| Task to complete |
Identify the line in which "Verdict before the run: it passes" appears, then reproduce that line and all remaining lines of the records word for word.

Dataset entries
# # # #
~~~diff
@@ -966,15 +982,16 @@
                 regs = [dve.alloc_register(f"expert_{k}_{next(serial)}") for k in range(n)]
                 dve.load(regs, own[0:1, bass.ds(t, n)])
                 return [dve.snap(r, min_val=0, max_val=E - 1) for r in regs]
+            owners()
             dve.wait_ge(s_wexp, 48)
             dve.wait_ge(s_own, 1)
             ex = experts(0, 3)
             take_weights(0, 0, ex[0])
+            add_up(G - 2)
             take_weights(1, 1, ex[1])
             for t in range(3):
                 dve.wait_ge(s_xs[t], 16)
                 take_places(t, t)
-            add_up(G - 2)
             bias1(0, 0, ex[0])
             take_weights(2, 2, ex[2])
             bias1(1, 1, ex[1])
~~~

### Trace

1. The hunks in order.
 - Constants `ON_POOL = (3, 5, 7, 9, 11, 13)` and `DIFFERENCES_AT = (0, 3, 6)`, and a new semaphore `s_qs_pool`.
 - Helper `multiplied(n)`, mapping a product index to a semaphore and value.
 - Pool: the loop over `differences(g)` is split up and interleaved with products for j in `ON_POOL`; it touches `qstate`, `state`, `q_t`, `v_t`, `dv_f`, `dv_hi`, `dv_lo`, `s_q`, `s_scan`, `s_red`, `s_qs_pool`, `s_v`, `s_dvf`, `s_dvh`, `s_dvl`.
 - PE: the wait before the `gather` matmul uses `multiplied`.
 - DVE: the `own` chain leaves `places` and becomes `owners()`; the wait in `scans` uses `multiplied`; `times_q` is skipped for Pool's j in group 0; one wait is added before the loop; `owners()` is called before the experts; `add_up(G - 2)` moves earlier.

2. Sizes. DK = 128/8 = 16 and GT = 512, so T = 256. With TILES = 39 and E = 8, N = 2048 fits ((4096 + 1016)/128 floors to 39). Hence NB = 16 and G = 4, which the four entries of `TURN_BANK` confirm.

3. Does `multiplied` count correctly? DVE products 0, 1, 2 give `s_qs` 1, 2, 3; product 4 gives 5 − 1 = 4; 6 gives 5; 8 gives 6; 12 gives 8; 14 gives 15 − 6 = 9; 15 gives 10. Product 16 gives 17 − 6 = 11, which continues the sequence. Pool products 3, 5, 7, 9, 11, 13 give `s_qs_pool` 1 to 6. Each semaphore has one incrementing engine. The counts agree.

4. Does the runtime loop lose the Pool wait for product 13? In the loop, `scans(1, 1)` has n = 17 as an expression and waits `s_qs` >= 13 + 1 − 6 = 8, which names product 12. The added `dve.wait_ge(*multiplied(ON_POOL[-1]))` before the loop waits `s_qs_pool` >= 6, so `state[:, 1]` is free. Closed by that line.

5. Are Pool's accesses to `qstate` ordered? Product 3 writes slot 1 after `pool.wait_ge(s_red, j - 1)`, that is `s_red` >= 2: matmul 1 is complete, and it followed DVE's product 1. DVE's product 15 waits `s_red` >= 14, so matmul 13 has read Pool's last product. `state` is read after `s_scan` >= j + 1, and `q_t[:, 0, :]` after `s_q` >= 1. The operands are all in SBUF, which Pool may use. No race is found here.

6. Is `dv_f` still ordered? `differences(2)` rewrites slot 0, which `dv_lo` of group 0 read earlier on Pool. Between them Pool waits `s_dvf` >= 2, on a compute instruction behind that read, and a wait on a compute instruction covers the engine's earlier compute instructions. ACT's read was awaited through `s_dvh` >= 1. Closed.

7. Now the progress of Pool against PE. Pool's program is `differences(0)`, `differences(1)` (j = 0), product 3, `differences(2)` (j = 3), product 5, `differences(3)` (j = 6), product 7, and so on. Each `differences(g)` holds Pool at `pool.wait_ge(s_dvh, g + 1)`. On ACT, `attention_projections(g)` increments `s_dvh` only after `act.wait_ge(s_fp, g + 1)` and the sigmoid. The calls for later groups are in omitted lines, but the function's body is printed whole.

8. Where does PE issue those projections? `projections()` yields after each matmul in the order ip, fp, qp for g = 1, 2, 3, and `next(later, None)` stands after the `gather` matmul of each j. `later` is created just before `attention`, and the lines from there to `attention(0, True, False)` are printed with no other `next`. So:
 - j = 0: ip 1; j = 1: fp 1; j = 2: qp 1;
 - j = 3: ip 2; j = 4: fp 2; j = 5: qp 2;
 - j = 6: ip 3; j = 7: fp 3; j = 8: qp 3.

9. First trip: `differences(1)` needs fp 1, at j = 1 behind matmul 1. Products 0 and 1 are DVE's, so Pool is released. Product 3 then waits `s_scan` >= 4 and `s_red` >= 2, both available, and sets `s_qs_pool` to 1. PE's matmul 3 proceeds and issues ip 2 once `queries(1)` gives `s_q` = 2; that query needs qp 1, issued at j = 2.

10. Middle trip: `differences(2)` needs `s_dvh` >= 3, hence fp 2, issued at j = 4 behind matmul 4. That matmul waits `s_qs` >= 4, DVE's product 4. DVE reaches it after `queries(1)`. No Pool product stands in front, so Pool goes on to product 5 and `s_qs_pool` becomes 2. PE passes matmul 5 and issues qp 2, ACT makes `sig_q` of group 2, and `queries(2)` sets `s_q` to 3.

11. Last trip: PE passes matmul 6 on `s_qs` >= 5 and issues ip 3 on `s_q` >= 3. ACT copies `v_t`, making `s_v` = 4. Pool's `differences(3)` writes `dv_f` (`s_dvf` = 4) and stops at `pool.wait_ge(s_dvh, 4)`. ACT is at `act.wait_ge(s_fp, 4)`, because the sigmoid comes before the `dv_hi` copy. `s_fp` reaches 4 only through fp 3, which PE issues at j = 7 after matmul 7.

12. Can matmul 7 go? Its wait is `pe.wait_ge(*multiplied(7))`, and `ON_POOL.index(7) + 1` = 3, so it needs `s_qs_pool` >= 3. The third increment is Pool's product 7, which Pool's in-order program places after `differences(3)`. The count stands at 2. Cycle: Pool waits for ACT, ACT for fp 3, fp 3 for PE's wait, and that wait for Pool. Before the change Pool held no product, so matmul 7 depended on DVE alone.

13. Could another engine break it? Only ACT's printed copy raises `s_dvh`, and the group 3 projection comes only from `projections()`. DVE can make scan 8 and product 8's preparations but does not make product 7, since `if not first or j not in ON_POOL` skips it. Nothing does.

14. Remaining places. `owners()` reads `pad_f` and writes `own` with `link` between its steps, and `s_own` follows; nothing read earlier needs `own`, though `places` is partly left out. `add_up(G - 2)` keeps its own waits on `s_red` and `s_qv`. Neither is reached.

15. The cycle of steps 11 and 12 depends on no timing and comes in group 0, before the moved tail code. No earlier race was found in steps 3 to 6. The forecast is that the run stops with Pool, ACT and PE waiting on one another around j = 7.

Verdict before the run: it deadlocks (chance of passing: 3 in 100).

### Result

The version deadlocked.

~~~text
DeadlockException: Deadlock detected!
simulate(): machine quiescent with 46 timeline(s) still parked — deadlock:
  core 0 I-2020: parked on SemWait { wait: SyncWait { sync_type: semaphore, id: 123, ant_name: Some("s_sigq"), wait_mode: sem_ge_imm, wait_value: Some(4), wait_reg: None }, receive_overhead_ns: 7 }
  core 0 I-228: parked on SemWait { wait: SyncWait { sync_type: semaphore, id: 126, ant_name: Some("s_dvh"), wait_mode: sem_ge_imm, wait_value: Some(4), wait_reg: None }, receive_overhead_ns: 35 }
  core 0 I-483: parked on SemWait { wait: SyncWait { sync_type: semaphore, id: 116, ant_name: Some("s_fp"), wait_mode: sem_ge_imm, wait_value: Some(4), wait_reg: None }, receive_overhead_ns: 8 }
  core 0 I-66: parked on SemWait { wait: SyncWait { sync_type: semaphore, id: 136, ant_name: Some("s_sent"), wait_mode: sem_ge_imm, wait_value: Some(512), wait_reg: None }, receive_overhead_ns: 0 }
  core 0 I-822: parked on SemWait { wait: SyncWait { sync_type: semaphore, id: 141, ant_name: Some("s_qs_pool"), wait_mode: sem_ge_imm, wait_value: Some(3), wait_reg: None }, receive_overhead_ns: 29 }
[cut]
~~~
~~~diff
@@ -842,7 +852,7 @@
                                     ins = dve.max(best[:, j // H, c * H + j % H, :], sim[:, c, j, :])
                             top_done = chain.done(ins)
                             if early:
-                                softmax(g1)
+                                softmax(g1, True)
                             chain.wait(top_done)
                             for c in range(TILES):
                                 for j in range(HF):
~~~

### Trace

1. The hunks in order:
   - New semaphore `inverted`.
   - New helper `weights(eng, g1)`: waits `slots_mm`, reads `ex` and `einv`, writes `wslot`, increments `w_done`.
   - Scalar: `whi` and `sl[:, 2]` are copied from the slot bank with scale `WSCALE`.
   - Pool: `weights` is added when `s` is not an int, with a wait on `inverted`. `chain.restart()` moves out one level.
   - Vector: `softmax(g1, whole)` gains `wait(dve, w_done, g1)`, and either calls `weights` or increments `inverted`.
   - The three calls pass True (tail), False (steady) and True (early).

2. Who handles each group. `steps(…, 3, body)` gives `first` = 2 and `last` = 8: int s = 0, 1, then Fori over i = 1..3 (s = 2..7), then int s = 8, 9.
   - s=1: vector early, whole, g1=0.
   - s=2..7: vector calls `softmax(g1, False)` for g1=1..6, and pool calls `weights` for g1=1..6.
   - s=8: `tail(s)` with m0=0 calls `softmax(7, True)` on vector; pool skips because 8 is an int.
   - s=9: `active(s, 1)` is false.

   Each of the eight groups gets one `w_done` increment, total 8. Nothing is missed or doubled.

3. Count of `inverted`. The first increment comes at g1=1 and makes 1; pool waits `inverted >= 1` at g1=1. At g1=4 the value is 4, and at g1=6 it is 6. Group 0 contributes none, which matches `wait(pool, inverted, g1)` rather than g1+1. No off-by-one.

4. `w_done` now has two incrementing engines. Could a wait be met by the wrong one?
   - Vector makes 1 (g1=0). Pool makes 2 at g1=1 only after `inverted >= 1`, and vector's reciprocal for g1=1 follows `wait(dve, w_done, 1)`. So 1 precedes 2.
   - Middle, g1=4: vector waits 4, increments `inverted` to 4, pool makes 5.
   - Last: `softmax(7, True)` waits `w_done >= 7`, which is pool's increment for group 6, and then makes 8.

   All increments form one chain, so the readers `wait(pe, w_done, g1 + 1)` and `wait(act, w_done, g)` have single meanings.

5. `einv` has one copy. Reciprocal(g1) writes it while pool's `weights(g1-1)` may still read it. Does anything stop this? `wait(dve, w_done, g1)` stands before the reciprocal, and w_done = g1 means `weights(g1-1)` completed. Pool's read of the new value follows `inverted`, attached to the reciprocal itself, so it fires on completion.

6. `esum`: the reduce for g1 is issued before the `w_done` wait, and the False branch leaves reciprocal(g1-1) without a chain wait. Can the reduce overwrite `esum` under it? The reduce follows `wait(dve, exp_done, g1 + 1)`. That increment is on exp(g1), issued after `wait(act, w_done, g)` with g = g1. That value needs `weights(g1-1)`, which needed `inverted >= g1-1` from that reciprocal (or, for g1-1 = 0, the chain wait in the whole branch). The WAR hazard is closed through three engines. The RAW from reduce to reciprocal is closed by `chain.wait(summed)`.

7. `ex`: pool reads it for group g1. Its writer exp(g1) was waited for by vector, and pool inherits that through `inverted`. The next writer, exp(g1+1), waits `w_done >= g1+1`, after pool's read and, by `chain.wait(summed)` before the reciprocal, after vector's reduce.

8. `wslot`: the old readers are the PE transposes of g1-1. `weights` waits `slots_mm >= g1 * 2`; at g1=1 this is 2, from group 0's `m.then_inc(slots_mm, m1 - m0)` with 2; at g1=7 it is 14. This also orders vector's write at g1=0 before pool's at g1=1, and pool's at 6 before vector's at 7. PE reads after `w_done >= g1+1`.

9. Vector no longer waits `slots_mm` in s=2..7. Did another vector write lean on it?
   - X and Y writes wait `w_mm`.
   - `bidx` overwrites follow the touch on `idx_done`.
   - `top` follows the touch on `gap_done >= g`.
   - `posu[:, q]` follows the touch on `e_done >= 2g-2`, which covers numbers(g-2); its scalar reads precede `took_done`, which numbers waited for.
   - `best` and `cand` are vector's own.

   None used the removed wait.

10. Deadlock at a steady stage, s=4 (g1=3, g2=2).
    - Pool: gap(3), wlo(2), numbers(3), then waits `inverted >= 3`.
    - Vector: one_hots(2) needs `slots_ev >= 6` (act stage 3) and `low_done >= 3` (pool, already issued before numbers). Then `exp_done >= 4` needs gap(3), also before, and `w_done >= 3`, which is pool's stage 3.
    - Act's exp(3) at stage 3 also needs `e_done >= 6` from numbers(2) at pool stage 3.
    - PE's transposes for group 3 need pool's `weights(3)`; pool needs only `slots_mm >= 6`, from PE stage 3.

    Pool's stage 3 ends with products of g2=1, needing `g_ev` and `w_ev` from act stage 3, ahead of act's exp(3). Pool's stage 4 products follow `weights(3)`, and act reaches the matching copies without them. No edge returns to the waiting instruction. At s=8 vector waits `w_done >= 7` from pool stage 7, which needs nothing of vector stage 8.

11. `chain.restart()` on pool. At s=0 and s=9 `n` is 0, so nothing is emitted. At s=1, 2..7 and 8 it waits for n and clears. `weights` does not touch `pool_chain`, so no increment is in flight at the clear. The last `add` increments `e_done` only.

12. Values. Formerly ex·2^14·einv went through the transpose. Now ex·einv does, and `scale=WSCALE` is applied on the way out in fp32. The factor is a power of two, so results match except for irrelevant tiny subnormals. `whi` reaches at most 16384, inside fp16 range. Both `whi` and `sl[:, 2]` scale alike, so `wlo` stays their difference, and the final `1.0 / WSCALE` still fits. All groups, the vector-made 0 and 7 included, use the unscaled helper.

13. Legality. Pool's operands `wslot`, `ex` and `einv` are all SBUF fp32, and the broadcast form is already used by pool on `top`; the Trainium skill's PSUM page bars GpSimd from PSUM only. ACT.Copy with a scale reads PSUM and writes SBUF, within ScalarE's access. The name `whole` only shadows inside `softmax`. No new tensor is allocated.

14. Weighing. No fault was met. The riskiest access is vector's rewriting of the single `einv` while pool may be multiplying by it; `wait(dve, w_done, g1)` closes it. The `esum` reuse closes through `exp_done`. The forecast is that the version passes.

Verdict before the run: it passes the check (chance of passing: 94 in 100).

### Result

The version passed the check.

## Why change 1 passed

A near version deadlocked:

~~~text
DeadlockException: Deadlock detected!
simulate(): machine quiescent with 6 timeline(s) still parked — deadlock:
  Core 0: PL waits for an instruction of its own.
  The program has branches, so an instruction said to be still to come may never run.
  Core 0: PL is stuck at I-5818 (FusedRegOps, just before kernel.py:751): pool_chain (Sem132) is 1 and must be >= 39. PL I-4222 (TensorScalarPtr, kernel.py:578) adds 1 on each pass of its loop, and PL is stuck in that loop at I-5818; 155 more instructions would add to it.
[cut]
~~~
# # # #
| Answer box |
Verdict before the run: it passes the check (chance of passing: 94 in 100).

### Result

The version passed the check.

## Why change 1 passed

A near version deadlocked:

~~~text
DeadlockException: Deadlock detected!
simulate(): machine quiescent with 6 timeline(s) still parked — deadlock:
  Core 0: PL waits for an instruction of its own.
  The program has branches, so an instruction said to be still to come may never run.
  Core 0: PL is stuck at I-5818 (FusedRegOps, just before kernel.py:751): pool_chain (Sem132) is 1 and must be >= 39. PL I-4222 (TensorScalarPtr, kernel.py:578) adds 1 on each pass of its loop, and PL is stuck in that loop at I-5818; 155 more instructions would add to it.
[cut]
~~~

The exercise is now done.